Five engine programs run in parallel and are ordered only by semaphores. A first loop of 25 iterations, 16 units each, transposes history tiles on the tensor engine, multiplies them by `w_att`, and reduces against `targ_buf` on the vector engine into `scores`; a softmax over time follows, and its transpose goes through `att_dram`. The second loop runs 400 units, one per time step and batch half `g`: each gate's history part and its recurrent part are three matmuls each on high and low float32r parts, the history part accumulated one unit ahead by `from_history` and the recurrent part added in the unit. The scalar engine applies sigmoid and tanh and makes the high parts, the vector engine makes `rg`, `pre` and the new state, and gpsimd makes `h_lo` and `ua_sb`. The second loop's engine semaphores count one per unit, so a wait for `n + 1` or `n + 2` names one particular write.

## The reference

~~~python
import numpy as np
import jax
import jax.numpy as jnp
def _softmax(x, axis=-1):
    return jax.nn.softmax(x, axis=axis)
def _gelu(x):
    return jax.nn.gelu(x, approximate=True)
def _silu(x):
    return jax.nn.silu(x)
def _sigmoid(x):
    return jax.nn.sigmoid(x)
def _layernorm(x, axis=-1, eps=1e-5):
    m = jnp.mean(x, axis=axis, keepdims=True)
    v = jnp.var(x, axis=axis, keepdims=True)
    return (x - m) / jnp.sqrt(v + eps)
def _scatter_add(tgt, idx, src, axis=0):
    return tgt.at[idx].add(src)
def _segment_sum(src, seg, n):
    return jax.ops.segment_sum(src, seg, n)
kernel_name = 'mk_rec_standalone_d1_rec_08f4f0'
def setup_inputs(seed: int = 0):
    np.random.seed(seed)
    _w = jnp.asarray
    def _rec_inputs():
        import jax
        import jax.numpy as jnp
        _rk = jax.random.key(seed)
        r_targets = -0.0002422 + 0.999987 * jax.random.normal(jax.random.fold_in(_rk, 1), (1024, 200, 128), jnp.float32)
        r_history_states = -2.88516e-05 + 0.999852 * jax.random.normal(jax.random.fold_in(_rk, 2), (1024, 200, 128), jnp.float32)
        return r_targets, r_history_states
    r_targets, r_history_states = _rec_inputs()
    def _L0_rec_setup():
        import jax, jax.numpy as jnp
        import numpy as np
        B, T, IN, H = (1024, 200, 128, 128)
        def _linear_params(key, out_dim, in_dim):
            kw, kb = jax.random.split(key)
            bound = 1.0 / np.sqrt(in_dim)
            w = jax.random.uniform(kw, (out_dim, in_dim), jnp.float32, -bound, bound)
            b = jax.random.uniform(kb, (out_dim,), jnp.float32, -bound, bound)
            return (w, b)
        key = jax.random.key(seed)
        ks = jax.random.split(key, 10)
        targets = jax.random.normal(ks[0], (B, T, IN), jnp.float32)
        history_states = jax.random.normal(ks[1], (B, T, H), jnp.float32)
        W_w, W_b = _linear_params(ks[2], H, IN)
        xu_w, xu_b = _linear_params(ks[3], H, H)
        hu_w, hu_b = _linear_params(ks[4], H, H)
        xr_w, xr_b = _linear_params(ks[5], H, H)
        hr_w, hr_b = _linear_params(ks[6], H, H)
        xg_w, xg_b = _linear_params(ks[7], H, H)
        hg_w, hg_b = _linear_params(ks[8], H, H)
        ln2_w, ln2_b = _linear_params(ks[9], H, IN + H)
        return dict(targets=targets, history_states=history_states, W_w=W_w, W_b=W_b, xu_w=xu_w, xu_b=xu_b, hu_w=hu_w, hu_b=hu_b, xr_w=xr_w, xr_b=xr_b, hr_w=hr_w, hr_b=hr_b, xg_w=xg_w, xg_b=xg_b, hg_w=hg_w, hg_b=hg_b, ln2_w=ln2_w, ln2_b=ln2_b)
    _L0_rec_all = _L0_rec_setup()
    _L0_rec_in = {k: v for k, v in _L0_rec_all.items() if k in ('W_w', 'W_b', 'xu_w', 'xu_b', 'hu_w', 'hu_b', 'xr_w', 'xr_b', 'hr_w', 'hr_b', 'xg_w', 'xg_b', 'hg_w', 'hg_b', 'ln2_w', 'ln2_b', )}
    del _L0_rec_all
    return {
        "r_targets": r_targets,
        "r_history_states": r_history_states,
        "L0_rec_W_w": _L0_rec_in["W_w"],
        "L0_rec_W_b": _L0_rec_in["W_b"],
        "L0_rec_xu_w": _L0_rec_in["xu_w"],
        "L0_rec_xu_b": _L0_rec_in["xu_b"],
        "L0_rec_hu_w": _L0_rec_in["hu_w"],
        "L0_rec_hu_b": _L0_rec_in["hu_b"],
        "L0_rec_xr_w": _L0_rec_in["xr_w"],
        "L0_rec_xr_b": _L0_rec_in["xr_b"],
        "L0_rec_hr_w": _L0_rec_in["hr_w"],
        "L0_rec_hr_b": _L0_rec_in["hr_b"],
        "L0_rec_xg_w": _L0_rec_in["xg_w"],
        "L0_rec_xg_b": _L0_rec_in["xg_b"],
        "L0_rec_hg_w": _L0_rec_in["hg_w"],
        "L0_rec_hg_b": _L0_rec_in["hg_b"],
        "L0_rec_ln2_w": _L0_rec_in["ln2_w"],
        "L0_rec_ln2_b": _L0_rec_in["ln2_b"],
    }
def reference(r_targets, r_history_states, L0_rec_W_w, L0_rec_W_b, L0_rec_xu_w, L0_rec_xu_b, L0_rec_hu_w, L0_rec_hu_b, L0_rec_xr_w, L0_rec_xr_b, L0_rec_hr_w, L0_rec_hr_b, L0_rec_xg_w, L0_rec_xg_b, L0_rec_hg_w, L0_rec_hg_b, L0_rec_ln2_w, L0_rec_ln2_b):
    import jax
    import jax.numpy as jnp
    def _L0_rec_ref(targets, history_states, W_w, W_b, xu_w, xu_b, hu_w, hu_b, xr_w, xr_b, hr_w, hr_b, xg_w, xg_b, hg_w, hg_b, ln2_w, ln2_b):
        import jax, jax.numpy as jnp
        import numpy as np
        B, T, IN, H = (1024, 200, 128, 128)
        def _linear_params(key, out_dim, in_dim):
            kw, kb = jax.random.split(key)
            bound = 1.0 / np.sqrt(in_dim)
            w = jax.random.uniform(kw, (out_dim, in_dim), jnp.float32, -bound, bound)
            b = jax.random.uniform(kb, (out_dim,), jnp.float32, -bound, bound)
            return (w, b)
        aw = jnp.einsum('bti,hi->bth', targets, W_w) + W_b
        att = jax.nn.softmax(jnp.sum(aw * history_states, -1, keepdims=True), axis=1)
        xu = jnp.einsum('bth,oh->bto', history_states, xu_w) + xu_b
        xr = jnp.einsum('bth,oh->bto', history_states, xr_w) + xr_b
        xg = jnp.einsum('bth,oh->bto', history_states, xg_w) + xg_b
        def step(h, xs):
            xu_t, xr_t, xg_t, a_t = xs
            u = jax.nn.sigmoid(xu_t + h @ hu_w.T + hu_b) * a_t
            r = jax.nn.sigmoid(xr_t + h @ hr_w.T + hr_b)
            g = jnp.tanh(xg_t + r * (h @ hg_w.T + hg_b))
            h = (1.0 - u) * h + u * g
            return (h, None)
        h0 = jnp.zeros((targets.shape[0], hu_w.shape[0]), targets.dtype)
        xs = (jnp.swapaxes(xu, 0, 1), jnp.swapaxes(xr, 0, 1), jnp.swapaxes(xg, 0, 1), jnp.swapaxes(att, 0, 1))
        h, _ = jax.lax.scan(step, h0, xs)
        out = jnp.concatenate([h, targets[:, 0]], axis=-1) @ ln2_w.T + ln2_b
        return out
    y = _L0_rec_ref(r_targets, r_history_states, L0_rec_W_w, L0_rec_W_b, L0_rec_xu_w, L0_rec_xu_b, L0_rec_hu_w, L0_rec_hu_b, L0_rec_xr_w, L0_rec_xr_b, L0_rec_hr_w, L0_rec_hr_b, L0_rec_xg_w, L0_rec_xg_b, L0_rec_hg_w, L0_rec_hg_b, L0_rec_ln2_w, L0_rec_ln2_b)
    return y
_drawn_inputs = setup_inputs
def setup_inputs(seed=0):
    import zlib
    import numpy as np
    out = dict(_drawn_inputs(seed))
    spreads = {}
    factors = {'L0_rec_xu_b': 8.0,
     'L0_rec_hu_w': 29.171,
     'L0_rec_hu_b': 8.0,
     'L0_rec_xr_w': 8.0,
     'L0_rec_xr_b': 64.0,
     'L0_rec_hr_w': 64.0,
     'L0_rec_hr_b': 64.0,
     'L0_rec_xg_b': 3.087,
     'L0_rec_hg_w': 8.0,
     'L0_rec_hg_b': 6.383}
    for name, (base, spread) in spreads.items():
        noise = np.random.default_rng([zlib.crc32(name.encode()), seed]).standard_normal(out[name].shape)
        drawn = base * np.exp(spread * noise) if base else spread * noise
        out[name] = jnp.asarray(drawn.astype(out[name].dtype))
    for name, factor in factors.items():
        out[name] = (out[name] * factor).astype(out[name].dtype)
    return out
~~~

◆ **WHAT YOU ARE ASKED TO DO**
Please go line by line through the records above, copying each one that holds the string "items".

◆ **ANSWER BOX**
    _L0_rec_in = {k: v for k, v in _L0_rec_all.items() if k in ('W_w', 'W_b', 'xu_w', 'xu_b', 'hu_w', 'hu_b', 'xr_w', 'xr_b', 'hr_w', 'hr_b', 'xg_w', 'xg_b', 'hg_w', 'hg_b', 'ln2_w', 'ln2_b', )}
    for name, (base, spread) in spreads.items():
    for name, factor in factors.items():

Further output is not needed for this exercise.